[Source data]

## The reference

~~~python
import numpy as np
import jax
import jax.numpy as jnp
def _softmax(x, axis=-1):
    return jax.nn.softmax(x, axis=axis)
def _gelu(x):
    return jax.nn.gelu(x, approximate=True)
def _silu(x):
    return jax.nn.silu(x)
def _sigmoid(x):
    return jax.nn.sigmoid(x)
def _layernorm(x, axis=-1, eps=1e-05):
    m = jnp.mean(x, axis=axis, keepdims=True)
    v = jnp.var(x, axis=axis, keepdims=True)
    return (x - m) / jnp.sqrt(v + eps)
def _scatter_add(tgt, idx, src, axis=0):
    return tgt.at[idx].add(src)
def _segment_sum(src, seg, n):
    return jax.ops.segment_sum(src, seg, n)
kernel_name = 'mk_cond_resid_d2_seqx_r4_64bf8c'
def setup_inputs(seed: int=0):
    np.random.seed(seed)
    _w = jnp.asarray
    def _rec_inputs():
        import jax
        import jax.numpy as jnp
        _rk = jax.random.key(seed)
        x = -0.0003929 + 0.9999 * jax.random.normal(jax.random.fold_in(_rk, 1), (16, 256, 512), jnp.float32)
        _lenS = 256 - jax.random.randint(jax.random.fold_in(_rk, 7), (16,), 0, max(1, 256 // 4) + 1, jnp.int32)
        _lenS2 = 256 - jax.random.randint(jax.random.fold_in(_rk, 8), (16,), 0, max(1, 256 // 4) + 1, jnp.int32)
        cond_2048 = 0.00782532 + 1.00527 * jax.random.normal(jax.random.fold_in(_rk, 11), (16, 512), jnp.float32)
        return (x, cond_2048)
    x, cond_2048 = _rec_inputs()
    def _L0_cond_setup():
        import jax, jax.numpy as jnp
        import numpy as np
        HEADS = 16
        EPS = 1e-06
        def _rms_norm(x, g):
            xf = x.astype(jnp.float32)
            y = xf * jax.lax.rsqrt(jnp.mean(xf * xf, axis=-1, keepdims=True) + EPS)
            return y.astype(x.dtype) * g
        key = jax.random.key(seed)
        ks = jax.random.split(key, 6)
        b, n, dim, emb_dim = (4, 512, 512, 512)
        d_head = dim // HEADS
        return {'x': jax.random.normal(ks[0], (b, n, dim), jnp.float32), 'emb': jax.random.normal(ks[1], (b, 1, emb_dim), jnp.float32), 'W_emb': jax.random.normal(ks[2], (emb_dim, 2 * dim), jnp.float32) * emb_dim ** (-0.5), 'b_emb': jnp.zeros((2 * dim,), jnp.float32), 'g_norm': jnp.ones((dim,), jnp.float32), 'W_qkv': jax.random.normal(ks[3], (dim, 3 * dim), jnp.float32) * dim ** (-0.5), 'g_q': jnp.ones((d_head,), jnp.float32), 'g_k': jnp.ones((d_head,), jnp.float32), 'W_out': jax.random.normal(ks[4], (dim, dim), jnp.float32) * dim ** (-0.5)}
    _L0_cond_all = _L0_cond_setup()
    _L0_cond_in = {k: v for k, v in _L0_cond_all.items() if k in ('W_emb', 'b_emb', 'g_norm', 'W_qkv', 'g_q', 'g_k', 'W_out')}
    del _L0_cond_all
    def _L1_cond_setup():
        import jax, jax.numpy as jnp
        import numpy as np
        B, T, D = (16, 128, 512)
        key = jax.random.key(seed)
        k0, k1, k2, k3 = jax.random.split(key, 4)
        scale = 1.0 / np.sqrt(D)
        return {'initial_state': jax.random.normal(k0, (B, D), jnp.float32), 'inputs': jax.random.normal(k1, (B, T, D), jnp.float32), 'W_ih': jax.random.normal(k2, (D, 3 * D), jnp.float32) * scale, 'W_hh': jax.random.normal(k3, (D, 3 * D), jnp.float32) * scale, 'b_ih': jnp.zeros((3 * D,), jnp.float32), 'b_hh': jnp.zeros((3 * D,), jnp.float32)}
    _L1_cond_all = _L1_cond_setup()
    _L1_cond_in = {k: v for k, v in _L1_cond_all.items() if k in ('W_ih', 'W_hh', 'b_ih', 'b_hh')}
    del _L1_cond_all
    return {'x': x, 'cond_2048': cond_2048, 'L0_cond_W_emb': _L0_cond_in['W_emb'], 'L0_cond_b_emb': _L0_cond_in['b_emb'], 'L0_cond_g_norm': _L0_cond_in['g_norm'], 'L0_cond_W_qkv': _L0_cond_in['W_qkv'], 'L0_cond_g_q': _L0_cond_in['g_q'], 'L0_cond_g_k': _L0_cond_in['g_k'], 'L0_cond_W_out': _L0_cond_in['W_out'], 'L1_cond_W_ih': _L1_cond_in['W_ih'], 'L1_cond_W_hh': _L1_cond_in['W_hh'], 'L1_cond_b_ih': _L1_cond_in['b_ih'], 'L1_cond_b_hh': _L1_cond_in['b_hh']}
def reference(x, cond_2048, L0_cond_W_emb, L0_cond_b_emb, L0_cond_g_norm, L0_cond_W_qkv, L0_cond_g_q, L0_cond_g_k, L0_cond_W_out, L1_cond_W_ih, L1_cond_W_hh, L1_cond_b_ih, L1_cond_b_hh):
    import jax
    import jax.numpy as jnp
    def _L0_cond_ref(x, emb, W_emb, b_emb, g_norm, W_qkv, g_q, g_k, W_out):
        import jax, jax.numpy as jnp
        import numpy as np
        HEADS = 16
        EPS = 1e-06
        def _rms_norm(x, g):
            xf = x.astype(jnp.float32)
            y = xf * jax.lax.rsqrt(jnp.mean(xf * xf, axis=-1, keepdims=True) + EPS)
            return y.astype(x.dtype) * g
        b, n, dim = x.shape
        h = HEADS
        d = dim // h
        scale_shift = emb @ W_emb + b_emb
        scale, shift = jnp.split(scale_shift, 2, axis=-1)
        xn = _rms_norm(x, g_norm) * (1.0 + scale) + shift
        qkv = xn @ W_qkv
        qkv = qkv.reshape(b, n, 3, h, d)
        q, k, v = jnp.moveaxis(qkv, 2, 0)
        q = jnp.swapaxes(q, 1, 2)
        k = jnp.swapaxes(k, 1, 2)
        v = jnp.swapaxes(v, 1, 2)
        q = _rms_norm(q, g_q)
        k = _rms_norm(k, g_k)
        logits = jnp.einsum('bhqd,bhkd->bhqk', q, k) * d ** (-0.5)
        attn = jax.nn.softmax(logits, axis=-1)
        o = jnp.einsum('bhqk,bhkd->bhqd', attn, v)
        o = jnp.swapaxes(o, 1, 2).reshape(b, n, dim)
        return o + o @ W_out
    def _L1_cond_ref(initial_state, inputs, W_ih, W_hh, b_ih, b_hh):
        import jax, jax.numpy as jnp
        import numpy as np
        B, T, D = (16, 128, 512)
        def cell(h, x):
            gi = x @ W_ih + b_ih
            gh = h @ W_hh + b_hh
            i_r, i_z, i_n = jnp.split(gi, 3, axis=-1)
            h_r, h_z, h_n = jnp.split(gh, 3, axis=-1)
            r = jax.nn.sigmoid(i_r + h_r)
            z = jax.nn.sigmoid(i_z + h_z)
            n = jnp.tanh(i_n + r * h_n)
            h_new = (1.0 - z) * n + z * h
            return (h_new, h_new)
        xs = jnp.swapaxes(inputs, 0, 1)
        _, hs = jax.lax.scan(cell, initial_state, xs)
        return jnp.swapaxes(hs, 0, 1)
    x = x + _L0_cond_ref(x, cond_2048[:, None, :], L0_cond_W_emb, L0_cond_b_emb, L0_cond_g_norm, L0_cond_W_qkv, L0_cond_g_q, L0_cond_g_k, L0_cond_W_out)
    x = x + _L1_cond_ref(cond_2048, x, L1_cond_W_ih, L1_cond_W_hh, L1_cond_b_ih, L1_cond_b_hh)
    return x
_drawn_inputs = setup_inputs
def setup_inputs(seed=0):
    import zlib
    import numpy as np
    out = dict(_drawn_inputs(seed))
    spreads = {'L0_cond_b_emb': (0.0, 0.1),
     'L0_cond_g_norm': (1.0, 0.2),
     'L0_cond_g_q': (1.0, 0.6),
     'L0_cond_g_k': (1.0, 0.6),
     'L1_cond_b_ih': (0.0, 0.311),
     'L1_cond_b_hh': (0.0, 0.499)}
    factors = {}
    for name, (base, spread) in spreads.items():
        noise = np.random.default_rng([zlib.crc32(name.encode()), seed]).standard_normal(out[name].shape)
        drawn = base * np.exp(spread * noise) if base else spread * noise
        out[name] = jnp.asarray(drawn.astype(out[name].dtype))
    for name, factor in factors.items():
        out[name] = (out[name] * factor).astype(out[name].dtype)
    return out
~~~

◆ **Task**:
The lines you need are those with the word "cell"; list them from the entries.

◆ **Finished task**:
        def cell(h, x):
        _, hs = jax.lax.scan(cell, initial_state, xs)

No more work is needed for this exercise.